Re: [PATCH] rbd: fix copyup completion race

[Date Prev][Date Next][Thread Prev][Thread Next][Date Index][Thread Index]

 



On 07/17/2015 05:36 AM, Ilya Dryomov wrote:
> For write/discard obj_requests that involved a copyup method call, the
> opcode of the first op is CEPH_OSD_OP_CALL and the ->callback is
> rbd_img_obj_copyup_callback().  The latter frees copyup pages, sets
> ->xferred and delegates to rbd_img_obj_callback(), the "normal" image
> object callback, for reporting to block layer and putting refs.
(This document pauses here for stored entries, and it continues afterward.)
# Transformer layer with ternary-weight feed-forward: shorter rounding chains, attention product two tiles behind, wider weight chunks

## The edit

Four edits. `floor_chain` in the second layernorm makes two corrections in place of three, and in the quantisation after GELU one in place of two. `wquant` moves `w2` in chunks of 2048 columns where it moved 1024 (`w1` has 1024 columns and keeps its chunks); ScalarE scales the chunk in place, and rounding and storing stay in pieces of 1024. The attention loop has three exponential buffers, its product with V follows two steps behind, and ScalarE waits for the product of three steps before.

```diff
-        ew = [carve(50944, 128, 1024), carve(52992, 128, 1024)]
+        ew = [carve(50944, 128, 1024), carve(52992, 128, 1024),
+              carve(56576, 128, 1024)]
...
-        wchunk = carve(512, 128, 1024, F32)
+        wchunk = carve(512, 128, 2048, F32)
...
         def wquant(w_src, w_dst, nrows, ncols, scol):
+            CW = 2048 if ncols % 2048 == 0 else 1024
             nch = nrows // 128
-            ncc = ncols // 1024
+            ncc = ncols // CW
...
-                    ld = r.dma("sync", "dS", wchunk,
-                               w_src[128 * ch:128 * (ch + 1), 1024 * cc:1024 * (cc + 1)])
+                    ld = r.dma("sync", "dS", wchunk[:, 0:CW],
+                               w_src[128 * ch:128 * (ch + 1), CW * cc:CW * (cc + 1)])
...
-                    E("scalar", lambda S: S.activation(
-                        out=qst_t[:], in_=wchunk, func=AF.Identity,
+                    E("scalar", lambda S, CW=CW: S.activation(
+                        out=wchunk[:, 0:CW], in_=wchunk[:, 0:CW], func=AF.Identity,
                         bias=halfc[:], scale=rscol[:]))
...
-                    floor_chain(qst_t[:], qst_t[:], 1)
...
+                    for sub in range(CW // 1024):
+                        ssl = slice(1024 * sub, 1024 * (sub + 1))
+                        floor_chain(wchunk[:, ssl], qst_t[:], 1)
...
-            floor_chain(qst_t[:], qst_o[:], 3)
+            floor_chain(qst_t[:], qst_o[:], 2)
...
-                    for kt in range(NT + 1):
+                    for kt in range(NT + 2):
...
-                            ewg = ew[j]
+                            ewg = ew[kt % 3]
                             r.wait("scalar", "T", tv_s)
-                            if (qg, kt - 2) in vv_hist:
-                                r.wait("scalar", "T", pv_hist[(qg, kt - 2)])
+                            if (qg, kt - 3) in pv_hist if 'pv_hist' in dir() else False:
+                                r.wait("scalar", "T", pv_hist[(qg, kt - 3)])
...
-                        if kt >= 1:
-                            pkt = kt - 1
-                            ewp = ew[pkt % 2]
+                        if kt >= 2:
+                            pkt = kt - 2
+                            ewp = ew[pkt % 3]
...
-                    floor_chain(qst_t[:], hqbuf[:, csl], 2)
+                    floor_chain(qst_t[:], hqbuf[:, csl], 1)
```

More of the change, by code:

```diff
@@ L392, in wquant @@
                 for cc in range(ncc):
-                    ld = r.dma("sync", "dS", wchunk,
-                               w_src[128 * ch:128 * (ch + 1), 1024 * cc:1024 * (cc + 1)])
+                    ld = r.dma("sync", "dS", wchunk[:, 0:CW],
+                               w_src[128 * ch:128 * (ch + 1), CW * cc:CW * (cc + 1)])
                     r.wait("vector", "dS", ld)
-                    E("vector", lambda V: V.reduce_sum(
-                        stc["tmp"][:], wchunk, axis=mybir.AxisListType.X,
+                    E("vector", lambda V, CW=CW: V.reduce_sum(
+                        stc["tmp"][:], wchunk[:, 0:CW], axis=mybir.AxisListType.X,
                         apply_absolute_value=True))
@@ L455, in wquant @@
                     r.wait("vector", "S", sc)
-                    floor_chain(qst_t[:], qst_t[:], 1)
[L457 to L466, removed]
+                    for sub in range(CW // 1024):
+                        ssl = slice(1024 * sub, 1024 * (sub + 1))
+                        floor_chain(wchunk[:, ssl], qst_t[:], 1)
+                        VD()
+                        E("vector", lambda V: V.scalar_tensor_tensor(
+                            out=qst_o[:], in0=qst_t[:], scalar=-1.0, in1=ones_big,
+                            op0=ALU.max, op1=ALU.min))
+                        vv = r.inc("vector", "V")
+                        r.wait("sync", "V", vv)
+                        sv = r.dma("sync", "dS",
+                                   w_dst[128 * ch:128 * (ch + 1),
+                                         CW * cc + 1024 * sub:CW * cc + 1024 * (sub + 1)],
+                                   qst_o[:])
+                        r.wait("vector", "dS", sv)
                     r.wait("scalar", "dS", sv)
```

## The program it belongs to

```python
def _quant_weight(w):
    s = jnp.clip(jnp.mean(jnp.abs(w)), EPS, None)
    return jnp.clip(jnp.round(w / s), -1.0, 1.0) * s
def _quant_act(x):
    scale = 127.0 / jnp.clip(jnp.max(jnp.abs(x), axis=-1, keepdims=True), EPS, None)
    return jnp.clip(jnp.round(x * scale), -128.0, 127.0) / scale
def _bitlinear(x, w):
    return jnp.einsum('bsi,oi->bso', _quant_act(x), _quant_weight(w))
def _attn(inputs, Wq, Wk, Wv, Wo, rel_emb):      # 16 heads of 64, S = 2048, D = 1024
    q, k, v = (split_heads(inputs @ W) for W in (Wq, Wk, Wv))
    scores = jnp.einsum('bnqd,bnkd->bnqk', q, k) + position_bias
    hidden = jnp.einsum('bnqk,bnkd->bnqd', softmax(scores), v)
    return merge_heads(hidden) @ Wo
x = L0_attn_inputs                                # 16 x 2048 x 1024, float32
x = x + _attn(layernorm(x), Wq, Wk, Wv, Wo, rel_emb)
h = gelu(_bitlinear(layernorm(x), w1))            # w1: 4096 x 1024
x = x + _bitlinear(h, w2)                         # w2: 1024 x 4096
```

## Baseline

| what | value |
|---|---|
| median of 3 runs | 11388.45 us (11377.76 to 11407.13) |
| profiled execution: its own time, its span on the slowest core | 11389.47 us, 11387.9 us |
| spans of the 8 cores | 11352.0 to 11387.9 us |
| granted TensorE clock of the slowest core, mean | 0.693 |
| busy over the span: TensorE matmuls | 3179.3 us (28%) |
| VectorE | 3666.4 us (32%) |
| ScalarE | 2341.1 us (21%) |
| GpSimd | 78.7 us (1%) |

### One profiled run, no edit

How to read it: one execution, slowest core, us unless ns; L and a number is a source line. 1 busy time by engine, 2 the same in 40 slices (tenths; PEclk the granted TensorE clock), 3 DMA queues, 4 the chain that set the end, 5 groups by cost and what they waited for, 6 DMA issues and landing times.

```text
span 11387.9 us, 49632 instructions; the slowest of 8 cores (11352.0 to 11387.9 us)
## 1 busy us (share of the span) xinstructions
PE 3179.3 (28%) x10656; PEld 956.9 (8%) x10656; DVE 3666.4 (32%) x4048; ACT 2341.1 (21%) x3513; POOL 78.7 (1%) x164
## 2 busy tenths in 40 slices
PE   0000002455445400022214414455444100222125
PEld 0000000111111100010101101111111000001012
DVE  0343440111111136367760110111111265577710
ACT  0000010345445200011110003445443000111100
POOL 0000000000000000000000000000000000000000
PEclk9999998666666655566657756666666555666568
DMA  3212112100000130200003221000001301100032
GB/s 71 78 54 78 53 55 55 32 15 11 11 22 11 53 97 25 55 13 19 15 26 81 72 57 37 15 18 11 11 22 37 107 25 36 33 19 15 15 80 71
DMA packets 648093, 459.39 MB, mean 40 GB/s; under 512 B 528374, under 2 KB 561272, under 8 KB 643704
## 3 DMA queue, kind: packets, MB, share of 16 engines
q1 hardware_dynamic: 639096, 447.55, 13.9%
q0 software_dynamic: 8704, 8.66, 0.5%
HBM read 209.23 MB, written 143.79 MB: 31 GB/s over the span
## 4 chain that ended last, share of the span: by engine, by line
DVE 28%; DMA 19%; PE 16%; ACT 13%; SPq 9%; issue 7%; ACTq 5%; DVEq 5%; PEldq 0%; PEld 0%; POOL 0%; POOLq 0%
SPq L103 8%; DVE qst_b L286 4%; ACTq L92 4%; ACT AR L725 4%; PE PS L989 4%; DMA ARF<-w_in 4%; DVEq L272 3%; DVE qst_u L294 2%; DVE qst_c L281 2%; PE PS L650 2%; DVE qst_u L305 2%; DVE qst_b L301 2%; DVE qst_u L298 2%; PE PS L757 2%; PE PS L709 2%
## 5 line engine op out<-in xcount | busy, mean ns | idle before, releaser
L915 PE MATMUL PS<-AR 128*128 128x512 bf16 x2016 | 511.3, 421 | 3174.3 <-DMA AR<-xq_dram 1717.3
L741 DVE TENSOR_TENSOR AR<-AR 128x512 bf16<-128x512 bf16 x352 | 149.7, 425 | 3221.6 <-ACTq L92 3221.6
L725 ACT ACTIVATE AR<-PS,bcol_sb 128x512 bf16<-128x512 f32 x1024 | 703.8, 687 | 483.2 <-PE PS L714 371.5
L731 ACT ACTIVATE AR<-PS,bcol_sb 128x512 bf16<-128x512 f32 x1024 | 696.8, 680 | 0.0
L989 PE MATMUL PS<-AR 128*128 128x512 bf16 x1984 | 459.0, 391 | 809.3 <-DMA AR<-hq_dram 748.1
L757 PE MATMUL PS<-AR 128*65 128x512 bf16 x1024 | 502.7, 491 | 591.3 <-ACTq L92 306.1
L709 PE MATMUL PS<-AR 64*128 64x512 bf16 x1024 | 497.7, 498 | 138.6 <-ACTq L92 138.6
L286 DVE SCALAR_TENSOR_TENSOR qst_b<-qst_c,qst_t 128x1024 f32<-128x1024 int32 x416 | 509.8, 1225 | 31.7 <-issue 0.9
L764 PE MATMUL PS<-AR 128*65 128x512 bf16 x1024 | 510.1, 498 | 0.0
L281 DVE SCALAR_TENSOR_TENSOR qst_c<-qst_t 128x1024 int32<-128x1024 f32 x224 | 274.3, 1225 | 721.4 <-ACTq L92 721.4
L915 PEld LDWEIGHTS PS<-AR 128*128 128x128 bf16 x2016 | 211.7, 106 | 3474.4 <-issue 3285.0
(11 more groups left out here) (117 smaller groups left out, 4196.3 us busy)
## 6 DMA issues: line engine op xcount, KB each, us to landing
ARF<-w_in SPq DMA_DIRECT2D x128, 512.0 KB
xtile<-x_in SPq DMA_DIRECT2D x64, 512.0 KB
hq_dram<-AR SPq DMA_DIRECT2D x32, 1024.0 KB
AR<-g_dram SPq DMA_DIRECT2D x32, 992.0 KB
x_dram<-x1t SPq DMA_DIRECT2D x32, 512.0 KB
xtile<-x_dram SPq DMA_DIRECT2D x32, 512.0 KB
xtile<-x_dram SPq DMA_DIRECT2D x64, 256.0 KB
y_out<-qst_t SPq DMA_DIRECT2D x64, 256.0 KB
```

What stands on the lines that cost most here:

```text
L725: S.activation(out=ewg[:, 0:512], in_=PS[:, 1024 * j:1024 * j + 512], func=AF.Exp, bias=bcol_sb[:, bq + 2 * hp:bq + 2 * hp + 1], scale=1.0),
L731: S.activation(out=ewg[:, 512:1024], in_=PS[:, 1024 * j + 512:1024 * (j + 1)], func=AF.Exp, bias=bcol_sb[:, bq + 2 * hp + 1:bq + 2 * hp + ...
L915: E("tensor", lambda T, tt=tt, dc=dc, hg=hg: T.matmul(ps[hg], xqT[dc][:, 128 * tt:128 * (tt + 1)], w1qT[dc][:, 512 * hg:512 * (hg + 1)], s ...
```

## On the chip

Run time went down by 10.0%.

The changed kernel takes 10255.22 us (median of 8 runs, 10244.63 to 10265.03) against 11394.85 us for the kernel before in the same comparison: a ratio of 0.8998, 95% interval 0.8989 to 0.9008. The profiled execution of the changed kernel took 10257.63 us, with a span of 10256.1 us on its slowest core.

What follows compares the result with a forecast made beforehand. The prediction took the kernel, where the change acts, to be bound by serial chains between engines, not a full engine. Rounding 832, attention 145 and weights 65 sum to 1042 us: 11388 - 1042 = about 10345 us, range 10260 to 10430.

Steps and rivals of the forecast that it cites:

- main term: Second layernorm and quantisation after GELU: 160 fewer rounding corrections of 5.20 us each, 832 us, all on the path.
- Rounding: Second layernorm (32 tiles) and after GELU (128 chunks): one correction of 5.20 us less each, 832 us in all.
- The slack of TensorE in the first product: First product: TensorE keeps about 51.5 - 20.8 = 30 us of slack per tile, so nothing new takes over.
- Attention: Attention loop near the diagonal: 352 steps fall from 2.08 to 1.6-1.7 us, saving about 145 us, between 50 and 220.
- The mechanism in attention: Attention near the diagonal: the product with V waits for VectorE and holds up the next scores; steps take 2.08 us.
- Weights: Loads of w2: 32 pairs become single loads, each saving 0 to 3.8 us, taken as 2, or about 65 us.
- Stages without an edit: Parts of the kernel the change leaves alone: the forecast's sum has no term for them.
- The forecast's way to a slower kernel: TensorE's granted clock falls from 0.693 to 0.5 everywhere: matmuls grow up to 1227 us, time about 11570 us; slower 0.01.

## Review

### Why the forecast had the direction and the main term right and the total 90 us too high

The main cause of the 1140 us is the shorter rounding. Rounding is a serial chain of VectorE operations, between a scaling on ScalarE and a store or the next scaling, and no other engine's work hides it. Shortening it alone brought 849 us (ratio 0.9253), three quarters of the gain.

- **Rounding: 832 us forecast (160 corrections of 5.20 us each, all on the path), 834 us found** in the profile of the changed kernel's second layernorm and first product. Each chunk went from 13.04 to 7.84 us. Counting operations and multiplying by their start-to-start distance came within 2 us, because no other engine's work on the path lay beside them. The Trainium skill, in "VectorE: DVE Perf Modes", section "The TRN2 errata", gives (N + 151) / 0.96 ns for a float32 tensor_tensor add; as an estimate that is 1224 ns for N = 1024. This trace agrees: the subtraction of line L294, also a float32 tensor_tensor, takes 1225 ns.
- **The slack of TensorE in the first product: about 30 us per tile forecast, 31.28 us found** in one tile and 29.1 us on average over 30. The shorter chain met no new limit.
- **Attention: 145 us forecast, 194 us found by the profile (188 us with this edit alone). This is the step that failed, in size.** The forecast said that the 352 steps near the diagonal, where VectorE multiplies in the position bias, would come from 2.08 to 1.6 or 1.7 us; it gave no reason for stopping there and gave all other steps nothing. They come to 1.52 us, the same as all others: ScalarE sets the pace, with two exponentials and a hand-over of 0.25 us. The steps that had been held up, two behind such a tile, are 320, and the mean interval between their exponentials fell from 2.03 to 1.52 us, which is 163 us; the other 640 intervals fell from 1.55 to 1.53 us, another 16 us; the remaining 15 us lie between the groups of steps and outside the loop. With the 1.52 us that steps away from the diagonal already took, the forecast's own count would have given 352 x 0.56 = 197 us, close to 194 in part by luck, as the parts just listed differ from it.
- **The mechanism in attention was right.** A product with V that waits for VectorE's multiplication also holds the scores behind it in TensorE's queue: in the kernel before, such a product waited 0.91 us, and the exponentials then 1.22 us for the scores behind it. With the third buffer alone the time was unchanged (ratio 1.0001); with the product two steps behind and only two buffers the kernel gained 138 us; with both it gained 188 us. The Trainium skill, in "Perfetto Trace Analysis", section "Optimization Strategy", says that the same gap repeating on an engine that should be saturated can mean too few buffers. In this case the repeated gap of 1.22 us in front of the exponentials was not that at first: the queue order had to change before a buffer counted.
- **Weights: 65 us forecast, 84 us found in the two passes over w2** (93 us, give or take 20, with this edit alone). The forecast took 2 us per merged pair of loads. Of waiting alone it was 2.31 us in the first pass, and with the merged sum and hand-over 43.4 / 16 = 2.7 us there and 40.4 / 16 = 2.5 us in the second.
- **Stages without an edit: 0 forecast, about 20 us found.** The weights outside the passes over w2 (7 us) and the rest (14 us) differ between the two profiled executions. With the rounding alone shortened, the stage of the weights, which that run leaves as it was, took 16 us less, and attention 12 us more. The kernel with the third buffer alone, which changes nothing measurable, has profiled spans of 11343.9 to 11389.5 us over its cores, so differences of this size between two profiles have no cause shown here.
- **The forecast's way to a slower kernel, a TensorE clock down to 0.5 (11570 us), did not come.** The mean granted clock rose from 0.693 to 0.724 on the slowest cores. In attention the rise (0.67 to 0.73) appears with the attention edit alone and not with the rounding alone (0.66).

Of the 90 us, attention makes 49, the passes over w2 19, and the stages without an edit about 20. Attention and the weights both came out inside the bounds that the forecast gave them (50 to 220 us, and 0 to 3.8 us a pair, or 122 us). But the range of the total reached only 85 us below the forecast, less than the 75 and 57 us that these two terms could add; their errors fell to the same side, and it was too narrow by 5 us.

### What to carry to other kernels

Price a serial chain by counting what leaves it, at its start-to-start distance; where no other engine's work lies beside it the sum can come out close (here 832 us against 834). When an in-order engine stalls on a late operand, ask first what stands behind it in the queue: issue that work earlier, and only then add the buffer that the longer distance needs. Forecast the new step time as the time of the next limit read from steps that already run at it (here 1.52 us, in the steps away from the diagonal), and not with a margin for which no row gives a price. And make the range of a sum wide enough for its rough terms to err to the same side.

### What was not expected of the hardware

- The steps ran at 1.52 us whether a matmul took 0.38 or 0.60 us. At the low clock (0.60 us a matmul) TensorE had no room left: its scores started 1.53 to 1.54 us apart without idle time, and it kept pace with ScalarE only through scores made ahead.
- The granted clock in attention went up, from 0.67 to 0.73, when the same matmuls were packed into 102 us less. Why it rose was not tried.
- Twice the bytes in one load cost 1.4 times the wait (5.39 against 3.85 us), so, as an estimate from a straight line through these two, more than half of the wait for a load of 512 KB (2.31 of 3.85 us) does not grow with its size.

First of all, I'm really sorry it took so long to get to
reviewing this.  The short of this is it looks good, but
it would be nice for you to read my description and affirm
it matches reality.  I also suggest you rename a function.

> rbd_osd_req_callback() however treats CEPH_OSD_OP_CALL as a trivial op,
> which means obj_request is marked done in rbd_osd_trivial_callback(),

This callback path really should be fixed so that every op in
the r_ops[] array gets handled separately.  That was sort of
planned, but we initially only had the one case (write copyup),
and it only had two ops.  Now we have 1, 2, or 3, and in principle
there could be more, so it would be better to support things
generically.  The obj_request should only be marked done *after*
all individual op callbacks have been processed.  But... that
can be done another day.

> *before* ->callback is invoked and rbd_img_obj_copyup_callback() has
> a chance to run.  Marking obj_request done essentially means giving
> rbd_img_obj_callback() a license to end it at any moment, so if another
> obj_request from the same img_request is being completed concurrently,
> rbd_img_obj_end_request() may very well be called on such prematurally
> marked done request:
> 
> <obj_request-1/2 reply>
> handle_reply()
>   rbd_osd_req_callback()
>     rbd_osd_trivial_callback()
>     rbd_obj_request_complete()
>     rbd_img_obj_copyup_callback()
>     rbd_img_obj_callback()
>                                     <obj_request-2/2 reply>
>                                     handle_reply()
>                                       rbd_osd_req_callback()
>                                         rbd_osd_trivial_callback()
>       for_each_obj_request(obj_request->img_request) {
>         rbd_img_obj_end_request(obj_request-1/2)
>         rbd_img_obj_end_request(obj_request-2/2) <--
>       }
> 
> Calling rbd_img_obj_end_request() on such a request leads to trouble,
> in particular because its ->xfferred is 0.  We report 0 to the block
> layer with blk_update_request(), get back 1 for "this request has more
> data in flight" and then trip on
> 
>     rbd_assert(more ^ (which == img_request->obj_request_count));

Another of these pesky assertions actually identifies a problem.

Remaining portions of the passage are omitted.